Светлый фон

Каждый день Форст по нескольку раз вызывал к себе двух, а то и трех ребят на допрос. Сначала приводили Леню. Форст «допрашивал» его минут двадцать — тридцать, а затем Гуго с Дуськой вводили в кабинет Максима и Сеньку.

Ребят ставили в угол, лицом к стене, а Форст, будто продолжая спокойный, давно уже начавшийся разговор, негромко, но четко выговаривал каждое слово:

— Итак, гражданин Заброда, вы говорите, что в то утро Зализный послал вас передать пачку листовок Пронину? Так и запишем! Листовки эти вы вынуждены были бросить в топку паровоза, потому что…

— Ничего я не говорил и не скажу, — бросал Леня. — Брешете вы все!

Но Форст не обижался. Слова его были адресованы Максиму и Сеньке. Именно в их души хотел он заронить недоверие к Лене.

А еще через несколько часов или следующей ночью Форст уже сеял зерно сомнения в Ленину душу. Да, Форст готовил свое адское варево со знанием дела, с уметом психологии и всех возможных слабостей человеческой натуры. Изготовил, поставил на огонь страданий и страстей и поджидал, пока оно закипит.

Ждать спокойно у него не хватало времени — торопило начальство. Час проходил за часом, день за днем, а в поведении арестованных не замечалось никаких перемен. По-прежнему стояли они твердо на своем, по-прежнему спокойно и тихо было в камере. Никто ни с кем не ссорился, не кидался с кулаками, и никто по-прежнему не пытался убить Савку Горобца.

На пятую ночь Форст не выдержал и решил собственной персоной явиться в тюрьму и самому проверить, что там происходит.

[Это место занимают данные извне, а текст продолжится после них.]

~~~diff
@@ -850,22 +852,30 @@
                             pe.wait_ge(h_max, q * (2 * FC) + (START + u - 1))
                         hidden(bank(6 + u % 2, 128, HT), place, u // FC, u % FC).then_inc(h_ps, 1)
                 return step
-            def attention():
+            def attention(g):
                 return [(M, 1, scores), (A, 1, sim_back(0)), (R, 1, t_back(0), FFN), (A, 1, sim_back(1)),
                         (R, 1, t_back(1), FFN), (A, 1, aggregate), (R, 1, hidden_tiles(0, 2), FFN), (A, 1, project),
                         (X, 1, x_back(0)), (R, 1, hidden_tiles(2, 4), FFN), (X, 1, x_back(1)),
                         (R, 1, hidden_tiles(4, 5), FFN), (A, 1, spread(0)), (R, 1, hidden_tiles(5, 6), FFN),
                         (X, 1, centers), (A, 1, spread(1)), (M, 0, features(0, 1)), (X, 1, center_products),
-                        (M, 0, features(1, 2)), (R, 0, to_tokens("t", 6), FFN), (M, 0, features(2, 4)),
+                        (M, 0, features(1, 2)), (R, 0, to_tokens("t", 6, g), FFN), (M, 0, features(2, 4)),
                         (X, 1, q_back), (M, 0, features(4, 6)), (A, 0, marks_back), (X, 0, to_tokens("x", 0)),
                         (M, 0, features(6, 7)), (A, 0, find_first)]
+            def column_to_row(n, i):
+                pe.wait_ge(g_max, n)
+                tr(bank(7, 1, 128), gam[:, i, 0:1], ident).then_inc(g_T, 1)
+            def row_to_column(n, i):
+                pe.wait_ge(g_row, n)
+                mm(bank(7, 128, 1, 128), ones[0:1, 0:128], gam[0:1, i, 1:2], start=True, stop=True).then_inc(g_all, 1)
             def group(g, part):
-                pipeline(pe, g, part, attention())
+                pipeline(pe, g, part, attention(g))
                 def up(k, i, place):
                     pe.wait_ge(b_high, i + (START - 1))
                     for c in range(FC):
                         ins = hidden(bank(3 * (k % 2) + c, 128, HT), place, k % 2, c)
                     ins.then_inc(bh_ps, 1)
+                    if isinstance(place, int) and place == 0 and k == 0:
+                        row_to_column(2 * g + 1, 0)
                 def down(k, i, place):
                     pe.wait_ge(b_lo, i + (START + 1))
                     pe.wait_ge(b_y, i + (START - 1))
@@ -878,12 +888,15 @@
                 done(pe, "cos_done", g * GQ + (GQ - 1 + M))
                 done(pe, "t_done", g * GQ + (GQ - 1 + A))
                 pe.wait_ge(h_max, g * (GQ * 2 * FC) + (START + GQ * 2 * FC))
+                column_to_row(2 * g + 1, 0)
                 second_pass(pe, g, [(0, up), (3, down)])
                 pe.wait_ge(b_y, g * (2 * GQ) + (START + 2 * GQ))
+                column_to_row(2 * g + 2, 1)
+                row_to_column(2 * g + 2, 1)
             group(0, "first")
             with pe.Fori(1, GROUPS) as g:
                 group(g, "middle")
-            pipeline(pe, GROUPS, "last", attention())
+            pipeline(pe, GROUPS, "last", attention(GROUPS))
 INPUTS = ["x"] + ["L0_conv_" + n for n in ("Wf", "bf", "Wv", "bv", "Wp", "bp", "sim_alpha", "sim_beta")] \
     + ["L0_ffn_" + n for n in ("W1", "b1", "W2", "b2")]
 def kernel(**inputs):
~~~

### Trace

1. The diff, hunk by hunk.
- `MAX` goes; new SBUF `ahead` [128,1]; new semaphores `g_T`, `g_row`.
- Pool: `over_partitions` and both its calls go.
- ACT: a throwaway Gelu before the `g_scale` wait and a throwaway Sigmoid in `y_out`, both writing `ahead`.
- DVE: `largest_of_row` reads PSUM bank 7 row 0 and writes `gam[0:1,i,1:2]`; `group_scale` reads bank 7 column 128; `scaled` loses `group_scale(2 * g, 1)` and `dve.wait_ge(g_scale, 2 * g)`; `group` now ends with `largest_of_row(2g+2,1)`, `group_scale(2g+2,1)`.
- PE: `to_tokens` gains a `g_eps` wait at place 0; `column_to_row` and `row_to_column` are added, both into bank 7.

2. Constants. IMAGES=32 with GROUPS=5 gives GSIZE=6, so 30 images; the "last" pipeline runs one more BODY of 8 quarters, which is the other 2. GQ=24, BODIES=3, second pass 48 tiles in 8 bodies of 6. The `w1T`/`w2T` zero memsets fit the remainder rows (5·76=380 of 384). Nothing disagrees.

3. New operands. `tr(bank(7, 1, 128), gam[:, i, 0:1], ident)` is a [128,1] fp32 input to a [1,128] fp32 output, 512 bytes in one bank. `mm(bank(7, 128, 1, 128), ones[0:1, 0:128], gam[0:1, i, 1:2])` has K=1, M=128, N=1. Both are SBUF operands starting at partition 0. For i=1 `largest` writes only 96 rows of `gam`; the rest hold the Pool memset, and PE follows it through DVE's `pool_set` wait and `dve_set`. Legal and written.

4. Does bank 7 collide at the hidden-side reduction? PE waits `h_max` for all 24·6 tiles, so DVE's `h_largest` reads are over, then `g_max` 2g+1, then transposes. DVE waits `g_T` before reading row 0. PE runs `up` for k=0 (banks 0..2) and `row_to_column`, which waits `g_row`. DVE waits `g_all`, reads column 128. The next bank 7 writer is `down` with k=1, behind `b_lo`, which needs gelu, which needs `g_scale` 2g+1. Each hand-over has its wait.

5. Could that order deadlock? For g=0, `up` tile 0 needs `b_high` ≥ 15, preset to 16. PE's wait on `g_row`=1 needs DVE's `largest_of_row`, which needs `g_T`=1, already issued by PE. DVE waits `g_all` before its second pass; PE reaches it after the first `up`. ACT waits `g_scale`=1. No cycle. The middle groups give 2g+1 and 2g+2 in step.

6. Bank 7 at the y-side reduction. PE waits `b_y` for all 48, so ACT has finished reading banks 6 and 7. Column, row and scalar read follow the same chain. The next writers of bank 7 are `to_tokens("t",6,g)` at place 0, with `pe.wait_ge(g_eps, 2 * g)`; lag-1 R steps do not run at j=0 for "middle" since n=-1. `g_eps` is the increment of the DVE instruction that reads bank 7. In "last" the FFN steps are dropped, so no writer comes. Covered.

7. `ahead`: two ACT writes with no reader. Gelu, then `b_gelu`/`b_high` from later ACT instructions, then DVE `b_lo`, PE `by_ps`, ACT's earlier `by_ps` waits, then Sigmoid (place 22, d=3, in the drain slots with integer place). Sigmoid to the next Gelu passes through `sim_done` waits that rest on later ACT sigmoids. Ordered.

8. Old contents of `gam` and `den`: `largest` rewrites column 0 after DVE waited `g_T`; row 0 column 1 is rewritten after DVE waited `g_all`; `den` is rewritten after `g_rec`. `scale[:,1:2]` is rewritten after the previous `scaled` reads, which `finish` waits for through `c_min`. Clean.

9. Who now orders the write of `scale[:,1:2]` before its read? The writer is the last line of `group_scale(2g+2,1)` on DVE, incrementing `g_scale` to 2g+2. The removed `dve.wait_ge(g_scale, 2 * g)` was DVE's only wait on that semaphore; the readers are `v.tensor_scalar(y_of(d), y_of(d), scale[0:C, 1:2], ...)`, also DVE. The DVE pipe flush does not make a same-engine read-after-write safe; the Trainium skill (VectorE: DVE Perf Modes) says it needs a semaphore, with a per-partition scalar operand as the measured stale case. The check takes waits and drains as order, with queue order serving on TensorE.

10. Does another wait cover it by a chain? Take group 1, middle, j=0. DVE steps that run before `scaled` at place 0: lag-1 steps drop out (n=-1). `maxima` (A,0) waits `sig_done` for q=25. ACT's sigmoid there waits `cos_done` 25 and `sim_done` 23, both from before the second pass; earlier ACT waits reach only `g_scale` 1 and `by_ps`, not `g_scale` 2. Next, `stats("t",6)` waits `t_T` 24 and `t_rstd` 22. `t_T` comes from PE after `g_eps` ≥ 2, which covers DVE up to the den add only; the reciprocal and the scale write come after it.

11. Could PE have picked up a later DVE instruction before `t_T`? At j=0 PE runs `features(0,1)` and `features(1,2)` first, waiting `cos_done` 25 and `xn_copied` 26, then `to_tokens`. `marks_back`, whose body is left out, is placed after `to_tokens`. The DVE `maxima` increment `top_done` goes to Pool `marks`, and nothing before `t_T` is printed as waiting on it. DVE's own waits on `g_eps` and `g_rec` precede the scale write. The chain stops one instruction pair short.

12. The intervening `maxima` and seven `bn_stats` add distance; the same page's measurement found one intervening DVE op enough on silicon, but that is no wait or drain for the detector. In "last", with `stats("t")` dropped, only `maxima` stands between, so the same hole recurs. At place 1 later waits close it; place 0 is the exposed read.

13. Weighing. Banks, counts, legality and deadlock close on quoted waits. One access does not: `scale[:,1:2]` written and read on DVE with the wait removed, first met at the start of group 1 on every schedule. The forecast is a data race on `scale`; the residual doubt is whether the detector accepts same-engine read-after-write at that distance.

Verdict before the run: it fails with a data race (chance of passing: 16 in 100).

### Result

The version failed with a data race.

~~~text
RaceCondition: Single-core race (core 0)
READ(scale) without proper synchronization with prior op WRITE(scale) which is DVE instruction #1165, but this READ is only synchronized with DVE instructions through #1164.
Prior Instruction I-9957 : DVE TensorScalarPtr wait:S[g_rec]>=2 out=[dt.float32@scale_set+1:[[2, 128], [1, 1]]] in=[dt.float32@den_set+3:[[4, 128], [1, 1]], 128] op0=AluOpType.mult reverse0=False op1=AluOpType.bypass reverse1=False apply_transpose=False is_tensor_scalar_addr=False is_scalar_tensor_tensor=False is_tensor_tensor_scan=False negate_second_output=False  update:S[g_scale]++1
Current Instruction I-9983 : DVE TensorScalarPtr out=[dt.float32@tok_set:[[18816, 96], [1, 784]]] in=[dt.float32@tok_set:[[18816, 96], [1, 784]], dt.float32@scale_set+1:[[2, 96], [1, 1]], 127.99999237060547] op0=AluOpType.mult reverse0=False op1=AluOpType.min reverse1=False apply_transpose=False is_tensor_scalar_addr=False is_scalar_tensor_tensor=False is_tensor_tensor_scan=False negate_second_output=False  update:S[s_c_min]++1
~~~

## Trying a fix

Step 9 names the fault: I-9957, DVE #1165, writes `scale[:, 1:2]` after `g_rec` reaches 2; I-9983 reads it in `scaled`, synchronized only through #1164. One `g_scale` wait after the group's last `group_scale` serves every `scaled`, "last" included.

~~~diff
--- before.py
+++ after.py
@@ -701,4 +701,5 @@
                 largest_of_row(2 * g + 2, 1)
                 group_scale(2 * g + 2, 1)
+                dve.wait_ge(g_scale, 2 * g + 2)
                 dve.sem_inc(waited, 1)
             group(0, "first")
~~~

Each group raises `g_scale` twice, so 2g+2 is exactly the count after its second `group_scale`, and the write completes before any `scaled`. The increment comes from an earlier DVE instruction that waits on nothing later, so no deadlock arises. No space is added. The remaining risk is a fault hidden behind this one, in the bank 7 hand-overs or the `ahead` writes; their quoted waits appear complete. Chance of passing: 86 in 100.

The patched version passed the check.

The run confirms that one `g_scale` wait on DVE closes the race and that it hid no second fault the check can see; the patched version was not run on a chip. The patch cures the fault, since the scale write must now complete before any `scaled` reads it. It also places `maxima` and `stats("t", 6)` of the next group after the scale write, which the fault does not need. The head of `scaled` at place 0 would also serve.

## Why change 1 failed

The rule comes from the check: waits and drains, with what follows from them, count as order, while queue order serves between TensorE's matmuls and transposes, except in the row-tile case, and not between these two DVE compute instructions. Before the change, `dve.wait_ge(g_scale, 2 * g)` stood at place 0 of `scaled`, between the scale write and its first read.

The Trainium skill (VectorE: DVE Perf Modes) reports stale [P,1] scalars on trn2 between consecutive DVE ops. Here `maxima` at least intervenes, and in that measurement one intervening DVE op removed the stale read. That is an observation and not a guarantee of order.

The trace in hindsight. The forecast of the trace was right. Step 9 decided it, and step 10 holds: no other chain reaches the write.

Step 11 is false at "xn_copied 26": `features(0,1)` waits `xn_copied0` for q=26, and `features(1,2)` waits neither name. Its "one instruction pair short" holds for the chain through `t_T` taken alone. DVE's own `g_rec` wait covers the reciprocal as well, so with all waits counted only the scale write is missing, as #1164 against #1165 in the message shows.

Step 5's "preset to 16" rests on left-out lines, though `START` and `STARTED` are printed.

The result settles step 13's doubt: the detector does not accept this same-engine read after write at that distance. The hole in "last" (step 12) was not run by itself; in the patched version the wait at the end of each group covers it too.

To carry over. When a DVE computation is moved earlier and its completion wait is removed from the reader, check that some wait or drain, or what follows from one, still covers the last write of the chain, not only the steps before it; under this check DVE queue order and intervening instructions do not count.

Стояла глухая декабрьская ночь. Мороз свыше тридцати градусов зло щипал щеки. Скрипел под ногами сухой снег. Шропп, Гуго и Дуська проводили Форста до тюрьмы, а сами остались в теплом кабинете начальника полиции. А в ту половину здания, где были камеры, с оберштурмфюрером пошел один только Туз. Осторожно приотворив двери, они зашли в узкий, темный коридорчик и прислушались.

Холодно тут было, как в ледяной пещере, и тихо, как в могиле. За глухими дверями камеры никто не ругался и не дрался, даже голоса не подавал.

«Неужели они могли заснуть на таком холоде?» — подумал Форст. На цыпочках он неслышно подкрался к двери, осторожно приложил ухо к холодному ржавому железу. Долго, внимательно вслушивался, пока наконец не уловил: в камере что-то тихонько, чуть слышно журчало тихим лесным ручейком. И только если сильно напрячь слух, можно было распознать в этом журчании человеческий голос, даже отдельные неразборчивые слова.

В камере беседовали. Собственно, не беседовали, говорил кто-то один. Да словно и не говорил, потому что слишком уж плавно и ровно, действительно как ручеек, текла его речь. Пел? Нет, на песню это не похоже. Тогда… Неужто и вправду там, в этом ледяном аду, во мраке, кто-то еще мог читать стихи?